Ганна немного выпила, так, самую малость, стала закусывать и шутить с моими орлами.
Повеселели снова и все остальные.
И тут откуда-то взялся пан Залесский. Должно быть, проходил через парк, кто-то из ребят увидел его, затащил и усадил рядом за стол, налил и заставил выпить «штрафную» и пододвинул тарелку с закуской: «Ешь!»
Ну, думаю, не миновать международных осложнений, выпьют — и начнется неразбериха.
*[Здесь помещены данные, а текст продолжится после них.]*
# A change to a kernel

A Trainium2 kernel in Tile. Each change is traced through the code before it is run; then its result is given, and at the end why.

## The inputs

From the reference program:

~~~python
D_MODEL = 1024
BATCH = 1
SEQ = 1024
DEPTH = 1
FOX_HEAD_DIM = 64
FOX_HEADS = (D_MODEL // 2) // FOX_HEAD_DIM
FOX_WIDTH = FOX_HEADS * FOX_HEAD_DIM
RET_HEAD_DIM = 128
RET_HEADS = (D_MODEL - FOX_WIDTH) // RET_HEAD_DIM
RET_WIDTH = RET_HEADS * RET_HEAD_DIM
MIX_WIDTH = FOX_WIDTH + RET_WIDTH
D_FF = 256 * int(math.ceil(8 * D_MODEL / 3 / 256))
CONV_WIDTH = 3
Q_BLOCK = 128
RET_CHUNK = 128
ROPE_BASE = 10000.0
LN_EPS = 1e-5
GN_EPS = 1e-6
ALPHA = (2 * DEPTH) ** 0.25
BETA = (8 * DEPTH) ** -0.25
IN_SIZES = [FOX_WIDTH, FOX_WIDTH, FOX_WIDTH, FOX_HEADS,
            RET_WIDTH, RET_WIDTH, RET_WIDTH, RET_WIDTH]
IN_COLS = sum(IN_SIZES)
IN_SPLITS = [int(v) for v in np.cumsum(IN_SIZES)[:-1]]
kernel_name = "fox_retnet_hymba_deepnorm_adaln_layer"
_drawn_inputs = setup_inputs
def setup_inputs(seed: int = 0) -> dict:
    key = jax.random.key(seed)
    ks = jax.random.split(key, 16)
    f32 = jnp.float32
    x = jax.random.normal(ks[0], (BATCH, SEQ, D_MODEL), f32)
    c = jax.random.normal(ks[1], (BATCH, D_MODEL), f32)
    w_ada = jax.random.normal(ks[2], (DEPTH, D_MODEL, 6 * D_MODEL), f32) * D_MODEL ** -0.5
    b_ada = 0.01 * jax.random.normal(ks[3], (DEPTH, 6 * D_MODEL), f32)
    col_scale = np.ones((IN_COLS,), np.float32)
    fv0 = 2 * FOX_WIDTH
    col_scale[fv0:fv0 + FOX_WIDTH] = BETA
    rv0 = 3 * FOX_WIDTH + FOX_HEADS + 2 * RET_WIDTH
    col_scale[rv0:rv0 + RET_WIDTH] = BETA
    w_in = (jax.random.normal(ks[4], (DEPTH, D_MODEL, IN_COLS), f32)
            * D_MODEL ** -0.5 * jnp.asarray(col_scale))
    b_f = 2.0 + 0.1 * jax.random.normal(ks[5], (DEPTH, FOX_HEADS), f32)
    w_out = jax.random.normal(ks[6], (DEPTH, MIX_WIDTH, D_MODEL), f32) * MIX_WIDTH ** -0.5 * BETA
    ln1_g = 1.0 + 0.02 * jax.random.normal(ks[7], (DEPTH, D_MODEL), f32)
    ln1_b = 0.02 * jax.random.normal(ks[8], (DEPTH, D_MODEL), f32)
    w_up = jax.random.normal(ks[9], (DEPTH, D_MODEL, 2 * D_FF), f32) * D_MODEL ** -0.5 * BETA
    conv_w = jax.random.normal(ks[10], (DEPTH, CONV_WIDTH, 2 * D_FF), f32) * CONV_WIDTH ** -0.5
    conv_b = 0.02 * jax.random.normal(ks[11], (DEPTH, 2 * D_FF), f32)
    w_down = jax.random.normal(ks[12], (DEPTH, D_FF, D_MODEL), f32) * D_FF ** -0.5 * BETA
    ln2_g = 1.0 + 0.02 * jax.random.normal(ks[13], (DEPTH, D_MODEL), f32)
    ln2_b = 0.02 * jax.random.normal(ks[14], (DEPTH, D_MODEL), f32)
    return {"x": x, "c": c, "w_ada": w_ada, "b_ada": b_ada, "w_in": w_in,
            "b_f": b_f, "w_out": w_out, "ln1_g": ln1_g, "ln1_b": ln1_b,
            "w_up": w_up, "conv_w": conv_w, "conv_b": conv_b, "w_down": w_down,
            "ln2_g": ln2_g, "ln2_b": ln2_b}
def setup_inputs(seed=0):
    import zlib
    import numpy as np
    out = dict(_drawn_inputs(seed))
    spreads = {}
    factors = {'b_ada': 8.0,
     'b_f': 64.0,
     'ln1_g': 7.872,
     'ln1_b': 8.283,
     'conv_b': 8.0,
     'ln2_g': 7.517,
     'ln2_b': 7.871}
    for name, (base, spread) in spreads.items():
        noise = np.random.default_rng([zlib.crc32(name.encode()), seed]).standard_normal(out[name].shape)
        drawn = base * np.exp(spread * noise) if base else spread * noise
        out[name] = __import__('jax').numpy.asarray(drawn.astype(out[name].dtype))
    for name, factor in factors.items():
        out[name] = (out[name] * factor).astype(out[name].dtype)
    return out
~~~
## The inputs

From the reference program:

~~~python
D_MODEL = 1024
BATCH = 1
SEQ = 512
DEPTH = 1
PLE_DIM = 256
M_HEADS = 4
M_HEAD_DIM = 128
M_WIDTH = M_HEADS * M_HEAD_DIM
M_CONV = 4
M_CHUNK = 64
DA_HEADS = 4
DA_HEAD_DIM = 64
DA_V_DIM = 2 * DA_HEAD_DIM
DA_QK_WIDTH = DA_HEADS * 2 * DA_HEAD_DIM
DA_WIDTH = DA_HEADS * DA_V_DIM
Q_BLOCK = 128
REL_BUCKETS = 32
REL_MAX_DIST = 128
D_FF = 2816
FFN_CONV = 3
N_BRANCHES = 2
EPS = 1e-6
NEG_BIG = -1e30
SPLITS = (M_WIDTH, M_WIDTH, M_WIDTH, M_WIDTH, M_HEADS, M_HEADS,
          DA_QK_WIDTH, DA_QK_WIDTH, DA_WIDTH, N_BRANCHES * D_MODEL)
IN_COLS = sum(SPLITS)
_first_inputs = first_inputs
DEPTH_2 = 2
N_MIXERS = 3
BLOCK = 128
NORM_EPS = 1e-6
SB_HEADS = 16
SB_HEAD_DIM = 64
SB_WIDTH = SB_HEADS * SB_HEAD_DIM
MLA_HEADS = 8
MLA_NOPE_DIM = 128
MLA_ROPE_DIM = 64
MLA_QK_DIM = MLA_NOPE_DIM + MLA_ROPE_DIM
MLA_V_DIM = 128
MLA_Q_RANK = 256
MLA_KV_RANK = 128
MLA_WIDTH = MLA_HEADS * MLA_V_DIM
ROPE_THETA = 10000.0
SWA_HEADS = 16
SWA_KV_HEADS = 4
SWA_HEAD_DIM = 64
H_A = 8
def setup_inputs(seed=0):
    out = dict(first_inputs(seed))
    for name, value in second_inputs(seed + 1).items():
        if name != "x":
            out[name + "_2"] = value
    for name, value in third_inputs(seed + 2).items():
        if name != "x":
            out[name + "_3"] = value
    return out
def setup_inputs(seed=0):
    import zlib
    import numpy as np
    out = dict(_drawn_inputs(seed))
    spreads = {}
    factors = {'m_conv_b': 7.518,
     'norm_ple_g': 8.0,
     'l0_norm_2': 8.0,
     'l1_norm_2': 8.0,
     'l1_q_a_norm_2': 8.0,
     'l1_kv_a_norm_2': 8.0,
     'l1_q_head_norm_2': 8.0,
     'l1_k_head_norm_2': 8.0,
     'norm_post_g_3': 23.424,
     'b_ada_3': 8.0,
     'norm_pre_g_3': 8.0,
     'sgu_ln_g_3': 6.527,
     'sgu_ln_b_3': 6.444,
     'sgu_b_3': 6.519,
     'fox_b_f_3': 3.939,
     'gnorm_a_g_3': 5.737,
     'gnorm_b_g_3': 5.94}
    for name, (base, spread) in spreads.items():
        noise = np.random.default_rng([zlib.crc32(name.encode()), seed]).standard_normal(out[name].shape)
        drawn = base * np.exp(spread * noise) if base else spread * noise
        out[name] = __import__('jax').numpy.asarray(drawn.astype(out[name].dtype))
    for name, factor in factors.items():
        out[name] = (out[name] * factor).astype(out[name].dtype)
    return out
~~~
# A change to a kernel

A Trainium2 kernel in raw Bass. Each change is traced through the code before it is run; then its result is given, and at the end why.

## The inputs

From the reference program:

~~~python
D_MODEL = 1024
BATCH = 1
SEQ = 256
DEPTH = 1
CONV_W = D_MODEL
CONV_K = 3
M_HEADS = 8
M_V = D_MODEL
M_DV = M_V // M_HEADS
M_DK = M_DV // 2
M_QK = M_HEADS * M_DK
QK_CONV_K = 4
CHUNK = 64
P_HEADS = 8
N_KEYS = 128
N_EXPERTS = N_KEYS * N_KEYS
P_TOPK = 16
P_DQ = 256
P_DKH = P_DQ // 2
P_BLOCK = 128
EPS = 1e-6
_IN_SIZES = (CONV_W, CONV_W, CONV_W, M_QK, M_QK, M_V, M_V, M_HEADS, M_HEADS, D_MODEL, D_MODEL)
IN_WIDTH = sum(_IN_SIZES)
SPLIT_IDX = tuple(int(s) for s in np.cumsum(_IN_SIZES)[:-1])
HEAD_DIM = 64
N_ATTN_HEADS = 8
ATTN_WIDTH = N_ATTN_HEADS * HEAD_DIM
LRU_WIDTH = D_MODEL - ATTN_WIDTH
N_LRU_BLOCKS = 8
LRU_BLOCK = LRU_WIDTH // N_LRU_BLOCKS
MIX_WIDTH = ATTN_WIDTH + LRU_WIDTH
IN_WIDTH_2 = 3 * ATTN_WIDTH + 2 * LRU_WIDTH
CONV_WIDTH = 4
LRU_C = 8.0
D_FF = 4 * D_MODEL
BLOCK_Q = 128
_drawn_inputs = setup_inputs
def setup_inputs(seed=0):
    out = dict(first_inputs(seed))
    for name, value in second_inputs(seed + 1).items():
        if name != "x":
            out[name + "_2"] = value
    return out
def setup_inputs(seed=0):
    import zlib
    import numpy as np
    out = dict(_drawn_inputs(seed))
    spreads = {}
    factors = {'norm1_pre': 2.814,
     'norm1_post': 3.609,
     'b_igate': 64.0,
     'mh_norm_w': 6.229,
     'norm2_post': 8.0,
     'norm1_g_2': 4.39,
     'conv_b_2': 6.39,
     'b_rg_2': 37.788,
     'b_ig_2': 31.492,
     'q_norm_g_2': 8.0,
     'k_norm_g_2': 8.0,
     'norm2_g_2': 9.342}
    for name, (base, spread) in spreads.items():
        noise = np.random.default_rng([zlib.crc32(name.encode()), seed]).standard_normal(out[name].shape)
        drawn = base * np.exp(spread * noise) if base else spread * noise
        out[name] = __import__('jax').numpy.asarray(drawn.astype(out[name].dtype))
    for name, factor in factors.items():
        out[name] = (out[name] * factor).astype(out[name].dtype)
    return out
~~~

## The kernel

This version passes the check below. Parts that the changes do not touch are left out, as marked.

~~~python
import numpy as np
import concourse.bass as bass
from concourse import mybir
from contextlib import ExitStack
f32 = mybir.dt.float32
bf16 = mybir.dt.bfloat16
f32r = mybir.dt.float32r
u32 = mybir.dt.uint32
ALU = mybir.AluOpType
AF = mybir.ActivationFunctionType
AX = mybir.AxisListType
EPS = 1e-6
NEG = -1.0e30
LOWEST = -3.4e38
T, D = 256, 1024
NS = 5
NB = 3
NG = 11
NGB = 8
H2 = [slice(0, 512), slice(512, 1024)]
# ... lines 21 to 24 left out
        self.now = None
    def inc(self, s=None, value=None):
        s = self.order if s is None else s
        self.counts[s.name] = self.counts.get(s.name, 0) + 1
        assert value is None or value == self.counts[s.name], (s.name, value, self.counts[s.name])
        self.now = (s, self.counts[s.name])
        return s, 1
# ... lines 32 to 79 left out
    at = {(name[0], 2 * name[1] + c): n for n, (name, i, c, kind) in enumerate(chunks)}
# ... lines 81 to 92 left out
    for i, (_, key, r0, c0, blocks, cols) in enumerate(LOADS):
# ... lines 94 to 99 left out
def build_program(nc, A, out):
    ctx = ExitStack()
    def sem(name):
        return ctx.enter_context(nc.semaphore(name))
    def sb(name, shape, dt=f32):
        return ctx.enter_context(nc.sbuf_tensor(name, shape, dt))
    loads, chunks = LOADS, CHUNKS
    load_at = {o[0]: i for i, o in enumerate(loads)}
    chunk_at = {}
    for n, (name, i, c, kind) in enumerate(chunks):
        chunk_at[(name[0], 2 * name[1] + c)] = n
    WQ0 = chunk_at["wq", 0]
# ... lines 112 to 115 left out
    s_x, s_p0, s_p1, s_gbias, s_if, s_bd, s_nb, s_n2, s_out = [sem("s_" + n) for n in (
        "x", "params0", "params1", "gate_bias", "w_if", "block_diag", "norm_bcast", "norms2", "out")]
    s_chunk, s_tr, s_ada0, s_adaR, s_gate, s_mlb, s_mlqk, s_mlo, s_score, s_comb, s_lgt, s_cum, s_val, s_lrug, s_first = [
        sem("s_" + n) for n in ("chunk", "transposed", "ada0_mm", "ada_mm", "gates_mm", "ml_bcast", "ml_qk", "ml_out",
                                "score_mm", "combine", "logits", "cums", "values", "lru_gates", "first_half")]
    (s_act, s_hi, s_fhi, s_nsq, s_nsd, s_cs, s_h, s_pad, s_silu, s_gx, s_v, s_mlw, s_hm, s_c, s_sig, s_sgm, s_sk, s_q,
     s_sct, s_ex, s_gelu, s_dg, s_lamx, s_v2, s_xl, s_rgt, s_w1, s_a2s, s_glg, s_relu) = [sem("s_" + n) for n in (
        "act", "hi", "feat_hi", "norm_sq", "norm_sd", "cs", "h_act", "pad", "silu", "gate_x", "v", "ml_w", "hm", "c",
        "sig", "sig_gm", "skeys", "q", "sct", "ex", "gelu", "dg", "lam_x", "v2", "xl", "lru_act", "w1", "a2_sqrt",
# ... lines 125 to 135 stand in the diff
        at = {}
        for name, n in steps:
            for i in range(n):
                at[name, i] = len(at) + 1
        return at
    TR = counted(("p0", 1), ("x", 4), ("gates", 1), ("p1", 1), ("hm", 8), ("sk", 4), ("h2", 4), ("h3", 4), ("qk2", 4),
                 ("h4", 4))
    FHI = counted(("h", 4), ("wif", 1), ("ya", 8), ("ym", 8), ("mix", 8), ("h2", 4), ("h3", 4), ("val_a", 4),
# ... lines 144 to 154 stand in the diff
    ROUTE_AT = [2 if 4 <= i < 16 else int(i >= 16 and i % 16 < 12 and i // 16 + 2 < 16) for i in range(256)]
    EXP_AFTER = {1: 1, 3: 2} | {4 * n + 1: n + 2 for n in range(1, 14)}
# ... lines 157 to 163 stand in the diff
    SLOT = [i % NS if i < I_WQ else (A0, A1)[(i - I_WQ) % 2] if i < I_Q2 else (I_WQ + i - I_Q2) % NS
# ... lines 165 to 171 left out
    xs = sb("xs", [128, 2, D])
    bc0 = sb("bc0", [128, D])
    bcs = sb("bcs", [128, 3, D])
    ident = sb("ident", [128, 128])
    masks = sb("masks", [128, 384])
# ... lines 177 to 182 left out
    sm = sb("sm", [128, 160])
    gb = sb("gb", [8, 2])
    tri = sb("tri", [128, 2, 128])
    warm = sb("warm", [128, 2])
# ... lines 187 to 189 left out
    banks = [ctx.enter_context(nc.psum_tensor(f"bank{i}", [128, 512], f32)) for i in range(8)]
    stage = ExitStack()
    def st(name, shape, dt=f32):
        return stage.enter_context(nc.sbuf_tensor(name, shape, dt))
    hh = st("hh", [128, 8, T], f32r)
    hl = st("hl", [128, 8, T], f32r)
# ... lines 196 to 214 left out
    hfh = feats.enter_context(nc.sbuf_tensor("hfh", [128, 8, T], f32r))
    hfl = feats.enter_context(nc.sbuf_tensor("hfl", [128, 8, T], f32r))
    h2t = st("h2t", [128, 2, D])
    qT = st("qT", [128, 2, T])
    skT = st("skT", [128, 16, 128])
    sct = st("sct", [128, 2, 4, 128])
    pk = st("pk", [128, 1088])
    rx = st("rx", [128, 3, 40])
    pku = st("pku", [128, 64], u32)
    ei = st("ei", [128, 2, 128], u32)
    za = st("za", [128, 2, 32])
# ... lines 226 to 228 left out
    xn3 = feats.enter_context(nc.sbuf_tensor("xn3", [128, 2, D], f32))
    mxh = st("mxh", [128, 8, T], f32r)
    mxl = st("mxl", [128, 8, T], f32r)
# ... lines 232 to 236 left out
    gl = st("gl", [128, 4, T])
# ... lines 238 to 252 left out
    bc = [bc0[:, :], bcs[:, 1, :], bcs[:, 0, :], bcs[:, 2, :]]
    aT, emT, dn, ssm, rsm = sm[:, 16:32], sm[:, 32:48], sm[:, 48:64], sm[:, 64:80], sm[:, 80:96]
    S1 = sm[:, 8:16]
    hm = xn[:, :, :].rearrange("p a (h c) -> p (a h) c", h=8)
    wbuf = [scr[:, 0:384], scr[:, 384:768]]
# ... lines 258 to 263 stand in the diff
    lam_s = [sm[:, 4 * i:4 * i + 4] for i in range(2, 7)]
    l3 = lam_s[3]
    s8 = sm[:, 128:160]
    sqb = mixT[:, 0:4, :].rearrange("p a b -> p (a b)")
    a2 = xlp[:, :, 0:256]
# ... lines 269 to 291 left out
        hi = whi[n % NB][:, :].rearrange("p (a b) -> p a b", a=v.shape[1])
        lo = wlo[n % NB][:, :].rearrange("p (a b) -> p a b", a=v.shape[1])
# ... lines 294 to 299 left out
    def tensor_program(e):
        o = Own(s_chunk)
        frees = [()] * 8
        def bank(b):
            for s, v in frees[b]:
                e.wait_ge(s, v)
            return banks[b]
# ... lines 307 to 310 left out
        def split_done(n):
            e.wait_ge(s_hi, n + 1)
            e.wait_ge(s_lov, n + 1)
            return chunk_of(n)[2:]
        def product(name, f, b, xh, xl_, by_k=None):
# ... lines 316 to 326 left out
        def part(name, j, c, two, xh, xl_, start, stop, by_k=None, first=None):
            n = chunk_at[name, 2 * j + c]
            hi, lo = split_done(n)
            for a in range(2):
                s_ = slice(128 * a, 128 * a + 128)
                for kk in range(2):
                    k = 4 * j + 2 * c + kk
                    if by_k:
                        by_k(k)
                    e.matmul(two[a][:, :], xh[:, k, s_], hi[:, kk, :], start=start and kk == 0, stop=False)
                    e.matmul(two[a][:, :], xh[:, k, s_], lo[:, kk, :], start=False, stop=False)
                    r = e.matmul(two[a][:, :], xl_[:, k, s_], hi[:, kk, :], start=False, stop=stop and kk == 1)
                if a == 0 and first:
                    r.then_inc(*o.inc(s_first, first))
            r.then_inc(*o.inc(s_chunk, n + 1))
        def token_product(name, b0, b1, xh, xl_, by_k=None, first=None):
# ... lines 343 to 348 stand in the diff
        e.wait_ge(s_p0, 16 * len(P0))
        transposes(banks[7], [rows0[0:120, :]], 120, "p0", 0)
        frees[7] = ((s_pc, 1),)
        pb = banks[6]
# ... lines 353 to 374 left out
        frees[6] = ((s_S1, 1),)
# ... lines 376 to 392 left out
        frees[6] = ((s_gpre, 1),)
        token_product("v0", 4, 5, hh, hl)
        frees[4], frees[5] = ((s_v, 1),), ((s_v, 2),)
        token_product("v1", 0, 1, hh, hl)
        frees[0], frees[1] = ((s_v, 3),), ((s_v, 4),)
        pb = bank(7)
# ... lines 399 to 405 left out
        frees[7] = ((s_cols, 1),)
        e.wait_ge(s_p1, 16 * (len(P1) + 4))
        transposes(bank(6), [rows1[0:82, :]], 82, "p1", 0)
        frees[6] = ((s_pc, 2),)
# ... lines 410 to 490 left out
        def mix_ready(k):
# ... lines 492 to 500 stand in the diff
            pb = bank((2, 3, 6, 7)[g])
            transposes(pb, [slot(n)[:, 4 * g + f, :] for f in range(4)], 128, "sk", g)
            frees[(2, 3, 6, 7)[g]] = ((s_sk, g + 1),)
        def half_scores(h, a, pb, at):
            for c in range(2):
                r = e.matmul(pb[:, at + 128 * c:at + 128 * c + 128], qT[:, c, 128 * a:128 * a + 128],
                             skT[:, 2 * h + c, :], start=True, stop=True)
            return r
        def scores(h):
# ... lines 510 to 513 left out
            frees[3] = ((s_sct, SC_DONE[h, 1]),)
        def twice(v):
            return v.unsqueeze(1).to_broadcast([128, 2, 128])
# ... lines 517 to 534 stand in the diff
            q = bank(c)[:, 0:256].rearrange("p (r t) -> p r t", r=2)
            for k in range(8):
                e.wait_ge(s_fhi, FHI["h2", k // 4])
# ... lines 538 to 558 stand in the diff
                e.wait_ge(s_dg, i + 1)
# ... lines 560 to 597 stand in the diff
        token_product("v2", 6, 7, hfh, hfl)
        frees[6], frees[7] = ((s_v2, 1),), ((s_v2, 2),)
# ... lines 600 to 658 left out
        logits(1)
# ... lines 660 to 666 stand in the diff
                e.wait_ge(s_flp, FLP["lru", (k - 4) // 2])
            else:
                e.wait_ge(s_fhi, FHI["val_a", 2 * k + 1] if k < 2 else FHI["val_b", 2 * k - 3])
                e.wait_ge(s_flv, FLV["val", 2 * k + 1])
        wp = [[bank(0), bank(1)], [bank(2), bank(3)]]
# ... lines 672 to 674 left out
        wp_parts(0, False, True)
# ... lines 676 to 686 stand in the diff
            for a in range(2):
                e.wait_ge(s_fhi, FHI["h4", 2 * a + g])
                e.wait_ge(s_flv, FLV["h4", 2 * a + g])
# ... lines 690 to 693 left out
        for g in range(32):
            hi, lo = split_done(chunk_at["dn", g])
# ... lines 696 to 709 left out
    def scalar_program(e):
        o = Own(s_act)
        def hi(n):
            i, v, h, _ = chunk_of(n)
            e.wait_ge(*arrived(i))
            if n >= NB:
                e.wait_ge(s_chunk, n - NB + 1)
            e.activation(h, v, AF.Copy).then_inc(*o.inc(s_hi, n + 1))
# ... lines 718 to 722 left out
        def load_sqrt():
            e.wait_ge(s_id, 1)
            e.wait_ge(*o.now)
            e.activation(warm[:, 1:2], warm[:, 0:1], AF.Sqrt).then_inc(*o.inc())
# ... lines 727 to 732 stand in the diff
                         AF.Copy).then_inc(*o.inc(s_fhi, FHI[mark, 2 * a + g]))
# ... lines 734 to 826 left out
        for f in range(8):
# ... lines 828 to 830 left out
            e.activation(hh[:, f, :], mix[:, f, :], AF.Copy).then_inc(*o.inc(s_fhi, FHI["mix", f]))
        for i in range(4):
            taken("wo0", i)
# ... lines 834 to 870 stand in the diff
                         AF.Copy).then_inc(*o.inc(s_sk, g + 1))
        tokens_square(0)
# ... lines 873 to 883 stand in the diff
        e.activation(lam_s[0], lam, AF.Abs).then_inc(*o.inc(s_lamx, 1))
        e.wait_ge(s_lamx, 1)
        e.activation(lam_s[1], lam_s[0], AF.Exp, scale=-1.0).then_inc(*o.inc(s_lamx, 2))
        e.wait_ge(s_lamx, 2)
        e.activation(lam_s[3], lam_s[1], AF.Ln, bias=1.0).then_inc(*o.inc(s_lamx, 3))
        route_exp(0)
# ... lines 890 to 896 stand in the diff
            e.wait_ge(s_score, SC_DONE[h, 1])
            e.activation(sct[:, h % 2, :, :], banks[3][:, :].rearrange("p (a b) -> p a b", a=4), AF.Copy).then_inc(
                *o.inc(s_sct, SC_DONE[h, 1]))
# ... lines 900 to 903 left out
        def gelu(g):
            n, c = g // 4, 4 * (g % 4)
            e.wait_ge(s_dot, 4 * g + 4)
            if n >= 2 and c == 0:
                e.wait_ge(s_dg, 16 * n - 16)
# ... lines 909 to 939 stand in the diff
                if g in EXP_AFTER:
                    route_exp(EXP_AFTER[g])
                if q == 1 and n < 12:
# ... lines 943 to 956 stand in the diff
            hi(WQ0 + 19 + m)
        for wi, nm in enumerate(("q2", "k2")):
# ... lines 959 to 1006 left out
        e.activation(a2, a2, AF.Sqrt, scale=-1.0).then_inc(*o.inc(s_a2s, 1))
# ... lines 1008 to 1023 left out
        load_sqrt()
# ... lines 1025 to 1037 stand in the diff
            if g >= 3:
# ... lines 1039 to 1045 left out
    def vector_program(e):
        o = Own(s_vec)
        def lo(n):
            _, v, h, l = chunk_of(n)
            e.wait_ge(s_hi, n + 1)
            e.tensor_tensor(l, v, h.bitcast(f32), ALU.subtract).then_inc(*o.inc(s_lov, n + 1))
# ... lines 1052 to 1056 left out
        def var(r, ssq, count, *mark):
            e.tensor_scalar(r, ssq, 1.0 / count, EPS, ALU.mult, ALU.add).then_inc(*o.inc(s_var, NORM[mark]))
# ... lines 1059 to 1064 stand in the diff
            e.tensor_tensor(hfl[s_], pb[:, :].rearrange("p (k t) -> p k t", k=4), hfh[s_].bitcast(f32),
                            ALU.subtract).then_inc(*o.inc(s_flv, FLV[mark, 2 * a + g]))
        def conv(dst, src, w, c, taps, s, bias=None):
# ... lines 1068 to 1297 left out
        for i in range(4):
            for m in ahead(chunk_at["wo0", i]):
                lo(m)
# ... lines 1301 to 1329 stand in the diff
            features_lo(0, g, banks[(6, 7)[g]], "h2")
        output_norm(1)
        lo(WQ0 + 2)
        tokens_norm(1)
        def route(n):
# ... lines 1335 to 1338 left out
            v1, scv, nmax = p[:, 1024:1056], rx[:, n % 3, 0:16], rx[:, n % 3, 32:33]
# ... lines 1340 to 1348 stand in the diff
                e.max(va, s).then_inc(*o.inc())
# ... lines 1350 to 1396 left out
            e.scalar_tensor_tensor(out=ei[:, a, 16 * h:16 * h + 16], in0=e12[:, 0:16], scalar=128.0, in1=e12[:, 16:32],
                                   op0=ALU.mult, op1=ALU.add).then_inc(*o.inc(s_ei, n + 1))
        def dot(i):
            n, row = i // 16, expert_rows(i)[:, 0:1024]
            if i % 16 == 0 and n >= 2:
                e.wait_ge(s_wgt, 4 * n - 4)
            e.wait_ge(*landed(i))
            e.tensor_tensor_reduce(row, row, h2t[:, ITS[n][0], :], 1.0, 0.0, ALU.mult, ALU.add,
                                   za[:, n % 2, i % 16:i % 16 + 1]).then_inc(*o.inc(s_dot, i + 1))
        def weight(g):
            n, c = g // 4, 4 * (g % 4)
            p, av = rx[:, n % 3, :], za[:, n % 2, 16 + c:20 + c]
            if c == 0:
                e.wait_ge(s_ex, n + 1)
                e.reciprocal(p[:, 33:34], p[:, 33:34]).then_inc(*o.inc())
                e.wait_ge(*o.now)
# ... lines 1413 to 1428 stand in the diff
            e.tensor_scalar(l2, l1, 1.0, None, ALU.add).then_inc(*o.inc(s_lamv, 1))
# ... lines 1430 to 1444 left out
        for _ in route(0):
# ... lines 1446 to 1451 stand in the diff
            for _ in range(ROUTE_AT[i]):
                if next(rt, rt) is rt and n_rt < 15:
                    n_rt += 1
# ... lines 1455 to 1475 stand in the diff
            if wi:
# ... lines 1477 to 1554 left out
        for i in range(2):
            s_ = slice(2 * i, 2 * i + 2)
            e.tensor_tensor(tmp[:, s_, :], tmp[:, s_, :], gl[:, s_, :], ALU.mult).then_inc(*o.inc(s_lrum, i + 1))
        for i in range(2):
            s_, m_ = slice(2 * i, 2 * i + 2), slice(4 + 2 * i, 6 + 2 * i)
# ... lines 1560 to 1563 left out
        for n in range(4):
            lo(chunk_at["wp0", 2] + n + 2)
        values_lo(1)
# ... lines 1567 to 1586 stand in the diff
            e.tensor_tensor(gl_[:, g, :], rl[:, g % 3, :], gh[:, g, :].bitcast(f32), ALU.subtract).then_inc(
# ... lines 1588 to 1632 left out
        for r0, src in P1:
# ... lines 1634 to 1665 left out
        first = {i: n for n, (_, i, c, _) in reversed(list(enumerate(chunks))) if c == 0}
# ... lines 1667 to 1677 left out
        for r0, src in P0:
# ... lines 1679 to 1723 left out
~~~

Ганна в упор не хочет видеть немецких фрау, немецкие фрау, со своей стороны, недовольны приходом пана Залесского, пан Залесский, как я догадался, не одобряет, что мы, русские, якшаемся с Фрицем-Гансом и немецкими фрау: «Они, пся крев, всю Варшаву знишчили!» Но — нет, ничего. Гляжу, и Ганс, и немецкие фрау сначала было насторожились, даже попритихли, а потом, ничего, стали опять болтать, смеяться. И пан Залесский, перед тем как шарахнуть «штрафную», кивнул всем и Гансу в отдельности: мол, сто лят…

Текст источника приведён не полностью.